Commandline arguments

--help				Prints help message

--dropseq			Use barcode / umi positions from Macosko et al.
--10xgenomics			Use barcodes / umi coordinates from 10xGenomics version2 chemistry
--barcodes			Fastq.gz file from bead barcodes (Reads 1 for dropseq, reads 1 for 10xGenomics)
--reads				Fastq.gz file from RNA-seq / 3' sequence tags (Reads 2 for dropseq, reads 2 for 10xGenomics)
--umis				UMIs file. (Index I1 file, only required for 10xGenomics )
--output_dir			Directory where output files are written
--kmer_size			Size of k-mer to use for building the barcode graph
--depth				Search depth at each node [Default: 4]
--breadth			Search breadth through the graph [Default: 1000]
--threads			Number of threads to use [Default: 1]

Optional arguments

--min_dist		Minimum Hamming distance between barcodes
--kallisto_idx		Path to pre-computed kallisto index.
				If this is provided the script will quantify single-cell expression profiles using kallisto
--barcode_start		First position of cell barcode within read in --barcode file.
				Not needed if --dropseq or --10xgenomics arguments are provided
--barcode_end		Last position of cell barcode within read in --barcode file.
				Not needed if --dropseq or --10xgenomics arguments are provided
--umi_start		First position of unique molecule ID within read in --barcode file.
				Not needed if --dropseq or --10xgenomics arguments are provided
--umi_end		Last position of unique molecule ID within read in --barcode file.
				Not needed if --dropseq or --10xgenomics arguments are provided
--num_cells		Estimated number of cells. Not required

Note about barcode and UMI position indexing Barcode and UMI positions within a read follow the same indexing convension as python strings. For example, the string BARCODEUMI would have coordinates:

barcode_start		0
barcode_end			7
umi_start			7
umi_end				10

This follows from the following python snippet:

>>> seq = 'BARCODEUMI'
>>> seq[0:7]
'BARCODE'
>>> seq[7:10]
'UMI'

Use example

1 million reads from from Macosko 2015

This tutorial will run this software on an example dataset from Macosko et al (SRR1873277). According to the authors' software we expect ~570 single cells from this dataset. To speed things up we only use the first 1 million reads in the file (rather than ~400 million).Note that if you are not using kallisto to quantify expression levels, omit the --kallisto_idx option. This command will run a complete singe-cell RNA-seq analysis, going from raw, un-split reads to single-cell expression profiles.
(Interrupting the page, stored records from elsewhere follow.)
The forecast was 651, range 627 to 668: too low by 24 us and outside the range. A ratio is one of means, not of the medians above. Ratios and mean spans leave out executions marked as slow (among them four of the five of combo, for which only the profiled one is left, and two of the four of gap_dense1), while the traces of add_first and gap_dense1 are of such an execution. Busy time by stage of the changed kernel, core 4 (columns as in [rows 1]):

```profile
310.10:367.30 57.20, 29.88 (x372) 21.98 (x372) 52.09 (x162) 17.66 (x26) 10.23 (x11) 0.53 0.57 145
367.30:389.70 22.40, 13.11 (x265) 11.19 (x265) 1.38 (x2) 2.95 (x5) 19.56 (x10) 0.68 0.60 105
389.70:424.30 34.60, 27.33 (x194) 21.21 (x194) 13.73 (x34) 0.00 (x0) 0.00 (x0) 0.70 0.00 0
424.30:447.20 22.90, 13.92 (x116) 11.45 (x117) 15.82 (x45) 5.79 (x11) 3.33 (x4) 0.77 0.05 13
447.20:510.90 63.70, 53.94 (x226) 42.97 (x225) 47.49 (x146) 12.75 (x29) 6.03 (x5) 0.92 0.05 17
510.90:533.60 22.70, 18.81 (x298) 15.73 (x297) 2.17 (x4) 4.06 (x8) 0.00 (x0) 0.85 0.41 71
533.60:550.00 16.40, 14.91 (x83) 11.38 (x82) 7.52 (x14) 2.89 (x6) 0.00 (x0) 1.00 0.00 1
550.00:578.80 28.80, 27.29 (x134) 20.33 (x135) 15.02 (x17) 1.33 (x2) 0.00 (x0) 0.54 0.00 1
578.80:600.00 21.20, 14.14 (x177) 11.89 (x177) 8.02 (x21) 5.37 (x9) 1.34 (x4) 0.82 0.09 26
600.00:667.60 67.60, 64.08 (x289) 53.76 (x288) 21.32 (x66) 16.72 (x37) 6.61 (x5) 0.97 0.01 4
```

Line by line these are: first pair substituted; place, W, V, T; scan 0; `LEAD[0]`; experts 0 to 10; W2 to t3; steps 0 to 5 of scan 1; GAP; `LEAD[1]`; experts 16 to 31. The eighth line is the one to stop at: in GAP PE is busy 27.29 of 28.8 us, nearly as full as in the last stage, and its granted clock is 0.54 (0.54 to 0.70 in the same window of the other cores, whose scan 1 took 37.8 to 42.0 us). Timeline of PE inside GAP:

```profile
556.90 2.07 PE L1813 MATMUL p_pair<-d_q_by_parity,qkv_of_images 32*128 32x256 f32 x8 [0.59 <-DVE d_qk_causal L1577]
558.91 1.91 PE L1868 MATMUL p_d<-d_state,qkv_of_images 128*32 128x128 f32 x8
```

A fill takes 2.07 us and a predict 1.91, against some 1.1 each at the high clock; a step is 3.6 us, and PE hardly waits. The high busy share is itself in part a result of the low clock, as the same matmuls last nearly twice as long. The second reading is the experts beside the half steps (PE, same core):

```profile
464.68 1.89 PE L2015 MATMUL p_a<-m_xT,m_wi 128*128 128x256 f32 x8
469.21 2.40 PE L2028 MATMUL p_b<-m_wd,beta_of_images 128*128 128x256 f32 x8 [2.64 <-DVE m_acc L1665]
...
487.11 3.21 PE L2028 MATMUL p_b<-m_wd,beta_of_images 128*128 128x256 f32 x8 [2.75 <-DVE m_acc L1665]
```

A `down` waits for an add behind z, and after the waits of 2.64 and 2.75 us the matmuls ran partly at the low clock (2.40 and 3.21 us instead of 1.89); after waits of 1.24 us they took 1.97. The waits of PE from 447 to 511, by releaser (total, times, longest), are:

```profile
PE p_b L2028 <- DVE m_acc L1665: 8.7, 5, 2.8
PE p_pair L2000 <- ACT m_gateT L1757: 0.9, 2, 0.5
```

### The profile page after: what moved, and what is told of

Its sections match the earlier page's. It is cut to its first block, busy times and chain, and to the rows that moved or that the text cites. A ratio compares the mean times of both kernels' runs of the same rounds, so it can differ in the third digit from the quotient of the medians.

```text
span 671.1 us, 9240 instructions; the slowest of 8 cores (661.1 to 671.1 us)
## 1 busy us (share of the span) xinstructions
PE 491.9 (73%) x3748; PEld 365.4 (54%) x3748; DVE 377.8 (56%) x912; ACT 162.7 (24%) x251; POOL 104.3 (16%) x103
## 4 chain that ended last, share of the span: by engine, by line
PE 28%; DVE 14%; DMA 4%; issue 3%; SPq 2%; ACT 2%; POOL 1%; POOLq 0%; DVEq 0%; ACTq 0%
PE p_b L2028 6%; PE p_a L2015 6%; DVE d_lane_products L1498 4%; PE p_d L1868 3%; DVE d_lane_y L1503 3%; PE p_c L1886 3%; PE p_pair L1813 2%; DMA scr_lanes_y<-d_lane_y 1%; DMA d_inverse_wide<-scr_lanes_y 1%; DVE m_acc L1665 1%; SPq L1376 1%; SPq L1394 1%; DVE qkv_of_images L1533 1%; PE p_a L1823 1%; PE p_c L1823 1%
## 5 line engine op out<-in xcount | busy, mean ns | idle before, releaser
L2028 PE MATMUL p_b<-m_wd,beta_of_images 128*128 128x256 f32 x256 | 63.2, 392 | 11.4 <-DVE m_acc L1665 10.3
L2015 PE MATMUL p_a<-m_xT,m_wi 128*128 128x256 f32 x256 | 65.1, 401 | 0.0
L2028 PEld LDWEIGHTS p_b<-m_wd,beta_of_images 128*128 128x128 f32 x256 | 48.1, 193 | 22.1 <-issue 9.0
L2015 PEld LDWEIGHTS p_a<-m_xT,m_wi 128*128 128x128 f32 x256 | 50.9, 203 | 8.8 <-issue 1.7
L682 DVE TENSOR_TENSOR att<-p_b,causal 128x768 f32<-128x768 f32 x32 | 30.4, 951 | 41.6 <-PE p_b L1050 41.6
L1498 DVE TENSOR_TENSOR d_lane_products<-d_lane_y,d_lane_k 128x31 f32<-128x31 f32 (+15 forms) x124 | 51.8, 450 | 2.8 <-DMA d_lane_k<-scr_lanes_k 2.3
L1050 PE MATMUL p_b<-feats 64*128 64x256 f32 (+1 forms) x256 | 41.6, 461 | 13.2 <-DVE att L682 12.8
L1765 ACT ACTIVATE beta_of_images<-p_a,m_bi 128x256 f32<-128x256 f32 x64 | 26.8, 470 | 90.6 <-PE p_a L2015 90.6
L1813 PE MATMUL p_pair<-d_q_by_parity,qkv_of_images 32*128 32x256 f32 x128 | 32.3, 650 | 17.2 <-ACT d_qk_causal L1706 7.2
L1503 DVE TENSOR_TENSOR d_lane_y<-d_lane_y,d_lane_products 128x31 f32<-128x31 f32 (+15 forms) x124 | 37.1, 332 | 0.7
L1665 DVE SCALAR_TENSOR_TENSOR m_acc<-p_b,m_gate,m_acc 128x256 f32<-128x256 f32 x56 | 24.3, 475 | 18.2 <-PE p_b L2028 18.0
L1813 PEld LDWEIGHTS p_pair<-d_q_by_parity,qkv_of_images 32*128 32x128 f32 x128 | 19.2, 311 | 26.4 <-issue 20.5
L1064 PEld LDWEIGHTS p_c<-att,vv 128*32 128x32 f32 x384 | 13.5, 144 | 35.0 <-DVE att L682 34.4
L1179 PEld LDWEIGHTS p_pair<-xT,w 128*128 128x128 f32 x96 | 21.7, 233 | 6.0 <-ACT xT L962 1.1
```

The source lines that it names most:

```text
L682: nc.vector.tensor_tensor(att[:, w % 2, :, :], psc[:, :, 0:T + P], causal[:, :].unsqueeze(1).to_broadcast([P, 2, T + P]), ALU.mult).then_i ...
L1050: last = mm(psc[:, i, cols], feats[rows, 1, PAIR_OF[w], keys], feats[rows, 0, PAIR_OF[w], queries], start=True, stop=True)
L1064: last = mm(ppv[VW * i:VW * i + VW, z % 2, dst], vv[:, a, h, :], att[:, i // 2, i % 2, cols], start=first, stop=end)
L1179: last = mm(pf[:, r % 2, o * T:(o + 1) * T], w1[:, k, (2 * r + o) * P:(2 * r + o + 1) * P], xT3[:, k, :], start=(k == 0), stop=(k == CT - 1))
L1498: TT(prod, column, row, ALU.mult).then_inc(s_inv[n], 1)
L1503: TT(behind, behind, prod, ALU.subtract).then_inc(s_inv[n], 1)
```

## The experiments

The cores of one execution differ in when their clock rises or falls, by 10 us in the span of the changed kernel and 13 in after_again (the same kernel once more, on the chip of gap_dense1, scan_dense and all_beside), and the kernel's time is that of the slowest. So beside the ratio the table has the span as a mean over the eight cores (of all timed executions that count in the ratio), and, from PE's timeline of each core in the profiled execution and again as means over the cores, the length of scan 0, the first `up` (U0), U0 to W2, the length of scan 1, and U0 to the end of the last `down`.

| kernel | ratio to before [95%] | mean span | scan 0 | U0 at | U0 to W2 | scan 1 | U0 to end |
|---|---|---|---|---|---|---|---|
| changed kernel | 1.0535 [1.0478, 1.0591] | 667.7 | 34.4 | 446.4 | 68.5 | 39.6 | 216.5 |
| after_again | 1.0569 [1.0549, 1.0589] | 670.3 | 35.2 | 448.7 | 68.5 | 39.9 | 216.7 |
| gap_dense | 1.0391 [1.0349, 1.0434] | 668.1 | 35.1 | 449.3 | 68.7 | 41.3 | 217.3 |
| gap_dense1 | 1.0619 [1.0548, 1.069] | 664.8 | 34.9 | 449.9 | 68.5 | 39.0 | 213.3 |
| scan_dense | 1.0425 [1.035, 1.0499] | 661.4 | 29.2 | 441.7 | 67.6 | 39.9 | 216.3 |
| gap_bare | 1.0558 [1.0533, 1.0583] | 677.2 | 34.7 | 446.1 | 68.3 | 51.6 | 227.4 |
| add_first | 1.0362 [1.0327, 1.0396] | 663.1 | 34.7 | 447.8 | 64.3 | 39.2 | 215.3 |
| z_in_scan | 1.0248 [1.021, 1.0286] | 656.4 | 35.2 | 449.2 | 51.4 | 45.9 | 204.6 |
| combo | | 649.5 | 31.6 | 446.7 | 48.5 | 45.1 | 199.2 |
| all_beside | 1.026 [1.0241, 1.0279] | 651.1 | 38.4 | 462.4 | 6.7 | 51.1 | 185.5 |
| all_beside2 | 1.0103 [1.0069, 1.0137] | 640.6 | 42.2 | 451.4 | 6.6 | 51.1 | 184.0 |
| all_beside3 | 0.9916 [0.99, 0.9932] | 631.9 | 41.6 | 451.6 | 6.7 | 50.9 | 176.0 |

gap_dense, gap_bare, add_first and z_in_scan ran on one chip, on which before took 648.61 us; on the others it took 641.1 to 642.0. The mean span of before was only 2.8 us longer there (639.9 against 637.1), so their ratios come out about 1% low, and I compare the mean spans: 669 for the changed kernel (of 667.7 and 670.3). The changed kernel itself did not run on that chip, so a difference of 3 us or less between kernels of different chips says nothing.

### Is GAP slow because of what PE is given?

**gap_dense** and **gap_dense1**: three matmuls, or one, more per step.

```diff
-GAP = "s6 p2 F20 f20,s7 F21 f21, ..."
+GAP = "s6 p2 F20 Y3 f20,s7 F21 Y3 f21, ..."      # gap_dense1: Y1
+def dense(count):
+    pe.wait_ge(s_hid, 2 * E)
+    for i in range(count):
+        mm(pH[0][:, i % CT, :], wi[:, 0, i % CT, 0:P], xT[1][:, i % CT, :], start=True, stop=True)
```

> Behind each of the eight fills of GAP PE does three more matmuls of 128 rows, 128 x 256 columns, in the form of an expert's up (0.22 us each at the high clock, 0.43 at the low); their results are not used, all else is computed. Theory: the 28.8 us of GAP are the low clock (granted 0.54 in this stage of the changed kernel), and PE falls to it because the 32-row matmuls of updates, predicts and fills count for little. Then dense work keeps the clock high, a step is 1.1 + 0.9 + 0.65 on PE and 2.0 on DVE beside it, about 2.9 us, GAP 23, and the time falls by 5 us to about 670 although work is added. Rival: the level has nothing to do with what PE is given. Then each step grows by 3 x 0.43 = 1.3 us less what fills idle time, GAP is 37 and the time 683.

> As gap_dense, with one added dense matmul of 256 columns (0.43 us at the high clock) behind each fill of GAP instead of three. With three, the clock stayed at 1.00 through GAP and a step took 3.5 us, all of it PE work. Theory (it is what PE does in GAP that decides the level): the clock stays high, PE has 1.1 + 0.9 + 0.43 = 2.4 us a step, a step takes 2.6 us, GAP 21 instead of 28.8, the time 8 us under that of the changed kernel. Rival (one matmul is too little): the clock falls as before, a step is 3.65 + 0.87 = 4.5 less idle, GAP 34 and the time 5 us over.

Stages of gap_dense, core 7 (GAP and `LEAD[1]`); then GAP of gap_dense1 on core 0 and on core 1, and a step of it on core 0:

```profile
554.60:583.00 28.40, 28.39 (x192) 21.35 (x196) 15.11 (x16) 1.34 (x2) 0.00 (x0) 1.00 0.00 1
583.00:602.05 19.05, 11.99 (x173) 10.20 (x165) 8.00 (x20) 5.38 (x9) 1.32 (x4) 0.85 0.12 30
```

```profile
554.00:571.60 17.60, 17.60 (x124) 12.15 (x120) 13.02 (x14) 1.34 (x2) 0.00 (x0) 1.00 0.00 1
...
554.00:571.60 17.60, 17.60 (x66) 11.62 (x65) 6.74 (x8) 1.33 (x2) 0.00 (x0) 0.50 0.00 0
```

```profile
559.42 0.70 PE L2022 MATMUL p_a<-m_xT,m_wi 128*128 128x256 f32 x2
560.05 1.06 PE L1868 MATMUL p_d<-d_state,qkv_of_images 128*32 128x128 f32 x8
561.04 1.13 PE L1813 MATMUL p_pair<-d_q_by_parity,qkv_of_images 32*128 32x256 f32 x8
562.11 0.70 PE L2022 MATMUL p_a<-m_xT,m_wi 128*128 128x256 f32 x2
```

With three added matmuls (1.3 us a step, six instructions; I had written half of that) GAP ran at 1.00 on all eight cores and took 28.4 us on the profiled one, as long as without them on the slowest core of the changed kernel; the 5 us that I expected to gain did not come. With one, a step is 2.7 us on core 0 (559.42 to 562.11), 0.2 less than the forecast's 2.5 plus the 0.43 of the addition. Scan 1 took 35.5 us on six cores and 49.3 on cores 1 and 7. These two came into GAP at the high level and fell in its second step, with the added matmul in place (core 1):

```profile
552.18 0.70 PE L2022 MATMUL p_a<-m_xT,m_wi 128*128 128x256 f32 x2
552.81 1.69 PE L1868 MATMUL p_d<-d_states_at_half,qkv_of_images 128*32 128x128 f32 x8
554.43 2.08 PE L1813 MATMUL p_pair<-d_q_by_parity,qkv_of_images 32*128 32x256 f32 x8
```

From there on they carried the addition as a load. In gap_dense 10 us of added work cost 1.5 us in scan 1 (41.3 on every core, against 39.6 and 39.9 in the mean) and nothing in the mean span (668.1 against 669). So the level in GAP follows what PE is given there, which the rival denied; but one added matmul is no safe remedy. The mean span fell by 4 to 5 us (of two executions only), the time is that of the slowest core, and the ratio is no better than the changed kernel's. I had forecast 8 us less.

Note that the human / mouse transcriptome fasta can be found at http://bio.math.berkeley.edu/kallisto/transcriptomes/. Build a kallisto index following instrutuions https://pachterlab.github.io/kallisto/starting

sircel \
	--threads 32 \
	--dropseq \
	--output_dir example \
	--reads example/SRR1873277_1m_r2.fastq.gz \
	--barcodes example/SRR1873277_1m_r1.fastq.gz \
	--kallisto_idx kallisto_idx/hgmm_kallisto.idx

The following output files will be produced in the example/ directory:

	all_paths.txt
		Tab-delimited file containing all circular paths (putative barcodes) found in the graph 
	merged_paths.txt
		Tab-delimited file containing circular paths after Hamming correction	
	paths_plotted.png
		Plots / histograms of circular path weights
	fits.txt
		Tab-delimited file containing Gaussian fits for plots above
	kallisto/
		Folder containing kallisto and TCC output files
		See Pachterlab scRNA-seq TCC pipeline for more:
			https://github.com/pachterlab/scRNA-Seq-TCC-prep
	reads_split/
		Folder containing fastq.gz files split by read.
		Also contains umi.txt and batch.txt files for kalisto single-cell
	run_log.txt
	run_outputs.json

The outputs from this command can be visualized with an included ipython notebook. Simply point the notebook to the appropriate run output file [codeblock 3] to re-compute the plots.